At any stage, either party may want to assess whether there is merit in looking at alternative ways to solve the dispute. Tribunals (and courts in general) encourage parties to resolve disputes without going to hearing as it saves all parties time, resources, and in some cases, the emotional and administrative burden of dealing with a claim.
For employers, it is important to remember that ET proceedings are public hearings. If the claim is potentially reputationally damaging, resolving the dispute through without prejudice offers or mediation may be a more commercially appropriate approach.
Judges can also support parties in finding common ground through Alternative Dispute Resolution (ADR) (for more information, see here), including:
- Judicial assessment (see here), or
- Judicial mediation: where a judge acts as a mediator for the parties, which can be helpful when a party is unrepresented.
How powerful is the ET’s magic wand?
The remedies available in the ET are dictated by the legislation underpinning the claim. For example, in unfair dismissal cases, employers may be ordered to pay both a basic award and compensatory award. Both awards are calculated based on strict statutory formulas.
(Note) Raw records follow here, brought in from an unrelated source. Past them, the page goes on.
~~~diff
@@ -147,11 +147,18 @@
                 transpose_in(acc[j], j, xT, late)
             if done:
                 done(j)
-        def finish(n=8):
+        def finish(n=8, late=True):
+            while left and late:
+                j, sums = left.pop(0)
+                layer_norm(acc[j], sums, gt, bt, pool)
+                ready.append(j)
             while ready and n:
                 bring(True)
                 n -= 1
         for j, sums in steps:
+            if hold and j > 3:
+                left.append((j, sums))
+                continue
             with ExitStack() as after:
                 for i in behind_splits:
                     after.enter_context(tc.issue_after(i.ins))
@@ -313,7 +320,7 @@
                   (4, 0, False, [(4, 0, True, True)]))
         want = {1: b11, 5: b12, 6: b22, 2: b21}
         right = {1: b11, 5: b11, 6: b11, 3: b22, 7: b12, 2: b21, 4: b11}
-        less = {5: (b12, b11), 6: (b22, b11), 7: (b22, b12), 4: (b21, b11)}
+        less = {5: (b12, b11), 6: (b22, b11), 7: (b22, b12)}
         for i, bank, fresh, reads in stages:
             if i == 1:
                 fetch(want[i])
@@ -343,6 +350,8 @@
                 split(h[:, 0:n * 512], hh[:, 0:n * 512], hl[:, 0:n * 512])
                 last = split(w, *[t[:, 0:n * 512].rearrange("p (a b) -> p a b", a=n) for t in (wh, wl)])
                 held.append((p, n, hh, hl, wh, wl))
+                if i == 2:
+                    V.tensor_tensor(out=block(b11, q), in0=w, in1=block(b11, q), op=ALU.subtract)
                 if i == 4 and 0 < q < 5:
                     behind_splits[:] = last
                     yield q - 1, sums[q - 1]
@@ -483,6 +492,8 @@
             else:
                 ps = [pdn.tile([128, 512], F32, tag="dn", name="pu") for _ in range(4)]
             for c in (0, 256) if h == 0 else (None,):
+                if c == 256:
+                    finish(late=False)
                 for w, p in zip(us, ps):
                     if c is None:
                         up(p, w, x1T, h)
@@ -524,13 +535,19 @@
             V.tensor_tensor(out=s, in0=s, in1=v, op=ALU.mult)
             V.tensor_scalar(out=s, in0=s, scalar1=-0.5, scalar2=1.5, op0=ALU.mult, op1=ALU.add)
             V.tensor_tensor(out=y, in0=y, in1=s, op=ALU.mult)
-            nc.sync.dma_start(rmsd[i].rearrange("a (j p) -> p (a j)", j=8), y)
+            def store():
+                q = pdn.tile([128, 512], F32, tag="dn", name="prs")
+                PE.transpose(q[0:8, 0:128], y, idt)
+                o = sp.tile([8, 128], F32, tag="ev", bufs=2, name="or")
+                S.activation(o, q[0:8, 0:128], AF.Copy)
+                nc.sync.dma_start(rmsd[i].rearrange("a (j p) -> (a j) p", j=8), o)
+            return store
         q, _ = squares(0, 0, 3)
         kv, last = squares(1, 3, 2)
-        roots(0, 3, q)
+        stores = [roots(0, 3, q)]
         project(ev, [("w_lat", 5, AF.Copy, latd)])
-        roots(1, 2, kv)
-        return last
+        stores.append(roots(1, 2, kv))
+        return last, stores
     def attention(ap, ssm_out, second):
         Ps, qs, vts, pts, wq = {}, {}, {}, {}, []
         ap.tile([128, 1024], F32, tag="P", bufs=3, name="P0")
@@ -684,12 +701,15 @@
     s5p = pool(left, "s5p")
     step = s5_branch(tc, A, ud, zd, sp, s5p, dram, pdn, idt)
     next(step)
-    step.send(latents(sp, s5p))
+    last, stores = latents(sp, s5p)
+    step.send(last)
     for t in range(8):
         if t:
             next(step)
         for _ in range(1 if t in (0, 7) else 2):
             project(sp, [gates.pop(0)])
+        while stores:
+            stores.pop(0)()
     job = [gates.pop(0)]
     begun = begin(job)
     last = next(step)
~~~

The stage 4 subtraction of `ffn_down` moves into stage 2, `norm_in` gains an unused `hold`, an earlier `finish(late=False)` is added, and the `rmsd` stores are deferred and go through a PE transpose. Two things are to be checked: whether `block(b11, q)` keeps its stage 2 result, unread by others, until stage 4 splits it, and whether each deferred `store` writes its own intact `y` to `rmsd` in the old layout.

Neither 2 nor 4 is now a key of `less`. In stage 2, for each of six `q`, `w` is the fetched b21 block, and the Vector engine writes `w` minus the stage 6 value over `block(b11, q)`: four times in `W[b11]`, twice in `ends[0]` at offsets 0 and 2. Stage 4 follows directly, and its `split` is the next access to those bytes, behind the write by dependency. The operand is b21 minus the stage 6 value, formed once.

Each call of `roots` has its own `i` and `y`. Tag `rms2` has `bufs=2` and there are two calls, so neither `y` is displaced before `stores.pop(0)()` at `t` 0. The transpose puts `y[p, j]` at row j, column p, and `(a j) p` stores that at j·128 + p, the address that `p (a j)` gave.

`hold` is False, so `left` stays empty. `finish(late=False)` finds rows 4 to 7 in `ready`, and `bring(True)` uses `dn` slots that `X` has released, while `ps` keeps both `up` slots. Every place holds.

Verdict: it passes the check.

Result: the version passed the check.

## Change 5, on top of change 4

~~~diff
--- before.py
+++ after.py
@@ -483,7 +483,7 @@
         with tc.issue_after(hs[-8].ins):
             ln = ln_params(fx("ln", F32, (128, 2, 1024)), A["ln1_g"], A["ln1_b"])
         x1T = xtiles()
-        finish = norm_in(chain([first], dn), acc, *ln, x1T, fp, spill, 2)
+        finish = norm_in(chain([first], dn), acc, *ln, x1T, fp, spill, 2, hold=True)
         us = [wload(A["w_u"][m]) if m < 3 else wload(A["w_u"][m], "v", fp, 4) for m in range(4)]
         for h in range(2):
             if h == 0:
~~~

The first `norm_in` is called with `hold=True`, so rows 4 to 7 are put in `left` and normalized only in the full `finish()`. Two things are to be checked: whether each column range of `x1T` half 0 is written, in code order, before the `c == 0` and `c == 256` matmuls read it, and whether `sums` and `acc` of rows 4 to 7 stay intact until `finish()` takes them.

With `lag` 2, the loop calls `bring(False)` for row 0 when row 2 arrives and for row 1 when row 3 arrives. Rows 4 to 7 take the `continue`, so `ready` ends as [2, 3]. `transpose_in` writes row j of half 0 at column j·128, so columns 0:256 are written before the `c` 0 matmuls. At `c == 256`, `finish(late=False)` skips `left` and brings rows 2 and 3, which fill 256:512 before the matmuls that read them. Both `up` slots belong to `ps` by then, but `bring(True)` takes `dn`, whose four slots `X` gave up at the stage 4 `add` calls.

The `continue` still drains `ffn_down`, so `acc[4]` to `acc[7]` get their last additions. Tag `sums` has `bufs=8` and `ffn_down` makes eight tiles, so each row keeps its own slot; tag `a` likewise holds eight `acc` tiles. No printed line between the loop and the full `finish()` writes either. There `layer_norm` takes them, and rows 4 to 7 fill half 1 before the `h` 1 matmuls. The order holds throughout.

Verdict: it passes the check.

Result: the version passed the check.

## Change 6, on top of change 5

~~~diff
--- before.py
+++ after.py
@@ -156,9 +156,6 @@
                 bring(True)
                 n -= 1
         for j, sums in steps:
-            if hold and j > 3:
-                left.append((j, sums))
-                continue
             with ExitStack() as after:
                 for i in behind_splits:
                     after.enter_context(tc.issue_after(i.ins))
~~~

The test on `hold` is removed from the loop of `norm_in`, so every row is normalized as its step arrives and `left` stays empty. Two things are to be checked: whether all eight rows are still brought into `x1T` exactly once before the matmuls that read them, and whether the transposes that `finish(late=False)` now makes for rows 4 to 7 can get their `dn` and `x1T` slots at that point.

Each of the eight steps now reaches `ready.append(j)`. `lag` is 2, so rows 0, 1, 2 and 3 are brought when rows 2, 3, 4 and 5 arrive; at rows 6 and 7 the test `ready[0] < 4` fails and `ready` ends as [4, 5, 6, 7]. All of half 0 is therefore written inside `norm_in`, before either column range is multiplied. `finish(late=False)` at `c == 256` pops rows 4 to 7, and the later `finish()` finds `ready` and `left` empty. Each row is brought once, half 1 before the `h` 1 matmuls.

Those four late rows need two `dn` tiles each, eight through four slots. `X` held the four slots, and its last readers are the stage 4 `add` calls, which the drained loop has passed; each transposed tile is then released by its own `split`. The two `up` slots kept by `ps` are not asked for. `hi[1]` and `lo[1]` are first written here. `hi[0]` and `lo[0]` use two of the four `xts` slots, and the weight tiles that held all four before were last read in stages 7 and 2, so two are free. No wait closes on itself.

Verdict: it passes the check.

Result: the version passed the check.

Tribunals may order (upon the claimant’s request) reinstatement into the employee’s former job or re-engagement in another comparable role within the organisation with equivalent status. These remedies require a viable relationship of trust and confidence between the employee and employer.
For discrimination cases, the ET may additionally award compensation for injury to feelings, make a declaration as to the rights of the claimant and/or respondent, or make recommendations to the employer aimed at addressing and remedying the discrimination found.
Potential silver lining?
Whether your organisation is being threatened with litigation, currently defending a claim, or has successfully resolved a dispute, there are lessons to be learned from litigation.
The truth is employers will never be able to safeguard their organisation against every claim. However, maintaining updated policies, robust HR practices, and keeping up with employment law updates (see here) can help.
Claims can also be catalysts to reflect on organisational practices and to take a temperature check of organisational culture. Are practices fair? Is the working environment supportive of inclusivity and diversity? Are adequate records of decision-making being kept? Taking stock of these questions can help to prevent claims and foster a more open and collaborative working environment.
This publication is a general summary of the law. It should not replace legal advice tailored to your specific circumstances.